Akşam erken iner mapushaneye.

Ejderha olsan kâr etmez

Kâr etmez ustalığın çatal yürek civan oluşun

Kâr etmez inceden inceye sinen hasrete..

İnlerdi ortalık. Hüzün yalnızlığımıza katık olurdu.
Karşı koğuşta ağır suçların hükümlüleri
kalırdı. Katiller, mafya babaları vb. Erkan biraz geciktiğinde
seslenirlerdi, ne oldu hadi şiir okunsun derlerdi. Hep birlikte tiryakisi
olmuştuk şiirin ve Erkan'ın sesinin.

Selimiye Kışlasındaki büyük bir salonda yapılan ve
tutuklandıktan bir yıl sonra başlayan duruşmalarda, yemek aralarında
beraber olurduk Yılmaz'la. Sonra bizi de Selimiye'ye kışlasına
getirdiler.

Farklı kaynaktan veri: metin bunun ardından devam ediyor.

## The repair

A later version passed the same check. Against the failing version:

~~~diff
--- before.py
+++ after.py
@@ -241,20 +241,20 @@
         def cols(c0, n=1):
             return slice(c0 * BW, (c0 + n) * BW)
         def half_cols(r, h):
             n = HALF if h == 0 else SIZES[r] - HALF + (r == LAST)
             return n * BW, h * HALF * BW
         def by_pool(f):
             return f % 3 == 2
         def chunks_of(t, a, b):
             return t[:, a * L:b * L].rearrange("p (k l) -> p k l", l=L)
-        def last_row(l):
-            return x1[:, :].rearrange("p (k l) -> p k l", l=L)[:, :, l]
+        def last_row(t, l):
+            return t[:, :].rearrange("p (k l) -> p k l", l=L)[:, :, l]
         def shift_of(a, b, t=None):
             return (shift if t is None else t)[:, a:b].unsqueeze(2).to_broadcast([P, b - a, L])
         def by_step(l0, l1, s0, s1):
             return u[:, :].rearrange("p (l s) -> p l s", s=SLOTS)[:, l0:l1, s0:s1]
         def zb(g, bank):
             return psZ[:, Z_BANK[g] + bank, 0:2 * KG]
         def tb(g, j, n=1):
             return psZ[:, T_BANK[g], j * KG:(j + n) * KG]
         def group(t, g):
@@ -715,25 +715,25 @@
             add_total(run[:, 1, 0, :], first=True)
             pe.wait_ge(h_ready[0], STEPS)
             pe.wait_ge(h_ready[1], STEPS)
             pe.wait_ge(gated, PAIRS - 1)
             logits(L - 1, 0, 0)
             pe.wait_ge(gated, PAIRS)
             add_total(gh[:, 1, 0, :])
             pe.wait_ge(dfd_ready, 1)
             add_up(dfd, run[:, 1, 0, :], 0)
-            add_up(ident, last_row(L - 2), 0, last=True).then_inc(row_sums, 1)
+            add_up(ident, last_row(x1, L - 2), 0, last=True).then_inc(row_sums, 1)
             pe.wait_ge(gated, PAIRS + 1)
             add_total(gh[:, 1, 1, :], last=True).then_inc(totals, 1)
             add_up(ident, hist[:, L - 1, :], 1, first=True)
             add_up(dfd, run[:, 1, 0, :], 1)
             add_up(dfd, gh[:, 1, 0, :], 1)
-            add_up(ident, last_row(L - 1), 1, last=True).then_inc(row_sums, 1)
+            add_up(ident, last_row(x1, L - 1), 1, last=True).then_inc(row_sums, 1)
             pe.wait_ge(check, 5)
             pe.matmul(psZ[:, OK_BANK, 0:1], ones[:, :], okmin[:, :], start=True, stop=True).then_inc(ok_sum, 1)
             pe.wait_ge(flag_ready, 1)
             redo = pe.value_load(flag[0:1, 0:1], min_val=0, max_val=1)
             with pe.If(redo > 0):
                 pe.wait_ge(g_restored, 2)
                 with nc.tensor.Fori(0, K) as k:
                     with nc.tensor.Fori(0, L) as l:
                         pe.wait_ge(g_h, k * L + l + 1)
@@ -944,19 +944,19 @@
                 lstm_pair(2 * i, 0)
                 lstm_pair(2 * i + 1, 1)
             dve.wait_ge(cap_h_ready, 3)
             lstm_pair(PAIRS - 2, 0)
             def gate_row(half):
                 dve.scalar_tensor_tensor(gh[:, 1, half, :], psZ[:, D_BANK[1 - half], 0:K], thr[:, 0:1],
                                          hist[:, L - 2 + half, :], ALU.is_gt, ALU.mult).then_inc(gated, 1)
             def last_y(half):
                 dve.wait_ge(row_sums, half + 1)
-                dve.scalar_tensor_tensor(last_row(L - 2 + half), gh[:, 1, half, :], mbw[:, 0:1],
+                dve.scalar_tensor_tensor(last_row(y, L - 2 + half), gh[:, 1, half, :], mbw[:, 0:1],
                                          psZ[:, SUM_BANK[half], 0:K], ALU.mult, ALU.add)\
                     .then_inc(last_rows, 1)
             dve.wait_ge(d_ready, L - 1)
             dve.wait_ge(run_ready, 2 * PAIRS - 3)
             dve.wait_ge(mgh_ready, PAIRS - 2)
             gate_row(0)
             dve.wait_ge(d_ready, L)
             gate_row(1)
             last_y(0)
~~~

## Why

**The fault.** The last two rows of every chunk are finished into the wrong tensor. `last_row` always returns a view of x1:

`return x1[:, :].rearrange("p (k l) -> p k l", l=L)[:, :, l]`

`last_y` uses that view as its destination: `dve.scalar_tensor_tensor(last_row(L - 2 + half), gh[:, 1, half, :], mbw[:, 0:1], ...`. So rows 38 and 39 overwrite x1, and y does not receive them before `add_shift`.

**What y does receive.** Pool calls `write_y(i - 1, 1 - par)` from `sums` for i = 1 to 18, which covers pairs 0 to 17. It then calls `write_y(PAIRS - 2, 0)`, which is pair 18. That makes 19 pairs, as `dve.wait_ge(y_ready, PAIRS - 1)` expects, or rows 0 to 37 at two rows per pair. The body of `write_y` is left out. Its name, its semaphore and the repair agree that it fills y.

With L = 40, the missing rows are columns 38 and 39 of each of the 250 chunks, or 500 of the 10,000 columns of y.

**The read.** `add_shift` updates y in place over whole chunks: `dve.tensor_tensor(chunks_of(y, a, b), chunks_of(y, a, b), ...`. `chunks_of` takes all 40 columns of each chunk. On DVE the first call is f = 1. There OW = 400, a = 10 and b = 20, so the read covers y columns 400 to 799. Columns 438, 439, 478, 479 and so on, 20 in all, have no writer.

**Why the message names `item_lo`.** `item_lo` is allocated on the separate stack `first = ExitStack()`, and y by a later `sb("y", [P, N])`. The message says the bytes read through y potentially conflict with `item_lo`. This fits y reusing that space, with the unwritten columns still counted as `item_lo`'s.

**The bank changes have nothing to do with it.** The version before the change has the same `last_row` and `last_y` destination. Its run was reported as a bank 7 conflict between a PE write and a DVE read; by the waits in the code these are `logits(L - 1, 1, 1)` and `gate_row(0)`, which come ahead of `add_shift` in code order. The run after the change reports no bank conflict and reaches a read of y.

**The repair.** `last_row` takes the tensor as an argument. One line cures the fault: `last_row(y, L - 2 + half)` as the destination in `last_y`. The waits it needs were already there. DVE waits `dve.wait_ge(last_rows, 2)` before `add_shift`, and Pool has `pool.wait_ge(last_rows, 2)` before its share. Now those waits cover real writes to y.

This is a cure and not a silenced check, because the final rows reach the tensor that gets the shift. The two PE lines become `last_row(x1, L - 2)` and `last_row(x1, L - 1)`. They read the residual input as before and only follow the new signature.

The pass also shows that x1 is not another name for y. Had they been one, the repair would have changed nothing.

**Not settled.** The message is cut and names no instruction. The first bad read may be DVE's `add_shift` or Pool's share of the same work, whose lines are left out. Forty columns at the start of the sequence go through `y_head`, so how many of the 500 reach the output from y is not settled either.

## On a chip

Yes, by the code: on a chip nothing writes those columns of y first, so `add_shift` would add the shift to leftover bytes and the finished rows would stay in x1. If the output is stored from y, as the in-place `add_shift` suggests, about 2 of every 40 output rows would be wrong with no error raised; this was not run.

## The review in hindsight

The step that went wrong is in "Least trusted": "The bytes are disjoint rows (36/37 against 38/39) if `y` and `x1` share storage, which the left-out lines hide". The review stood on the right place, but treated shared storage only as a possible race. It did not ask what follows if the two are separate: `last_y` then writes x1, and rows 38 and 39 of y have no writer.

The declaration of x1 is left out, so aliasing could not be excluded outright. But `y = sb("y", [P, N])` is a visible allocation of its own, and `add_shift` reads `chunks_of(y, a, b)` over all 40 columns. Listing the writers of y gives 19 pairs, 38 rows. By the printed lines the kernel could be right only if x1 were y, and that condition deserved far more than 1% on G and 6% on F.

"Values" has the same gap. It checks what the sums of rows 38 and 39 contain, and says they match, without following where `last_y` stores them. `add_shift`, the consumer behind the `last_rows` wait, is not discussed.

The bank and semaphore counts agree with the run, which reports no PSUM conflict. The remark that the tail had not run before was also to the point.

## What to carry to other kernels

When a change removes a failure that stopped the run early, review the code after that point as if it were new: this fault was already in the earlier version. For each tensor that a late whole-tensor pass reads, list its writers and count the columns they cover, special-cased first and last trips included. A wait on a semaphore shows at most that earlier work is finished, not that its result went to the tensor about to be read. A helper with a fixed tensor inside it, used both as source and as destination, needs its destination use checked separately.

Yedi aylık çok yakın bir birlikteliğimiz oldu.

Le Monde, Le Monde Diplomatique gazeteleri gelirdi bana. Buralardan
dünya sinemasıyla ilgili derlediğim bilgileri kendisine aktarır, bu
çerçevede avangard sinema, politik sinema, devrimci sinema
konularına girerdik.

Latin Amerika'da o dönemde devrimci sinema dikkatleri
çekiyordu. Bunu aktarmaya çalıştığımda verdiği yanıt,
sinema alanında kendine biçtiği misyonu yansıtması bakımından
önemliydi; "dünya devrimci sineması bizim topraklarda
gelişecek, öncüleri de biz olacağız".

Selimiye kışlasının koridorlarında atılan sayısız ve saatler
süren voltalarda arkadaşlarının yaşam öyküsünü
dinledi. Ayrıntılarını isterdi öykülerin. Ve kaydederdi
hafızasına.

Öyküleri dinlerken bir söz bir deyim bir davranıştan
hoşlanmışsa konuşmayı keser ve bunu kullanabilir miyim diye sorardı. Bu
öykülerden bazılarını kitaplaştırdı. Sevgili Yaşar
Yılmaz'ın yaşamını konu alan Sanık kitabı gibi.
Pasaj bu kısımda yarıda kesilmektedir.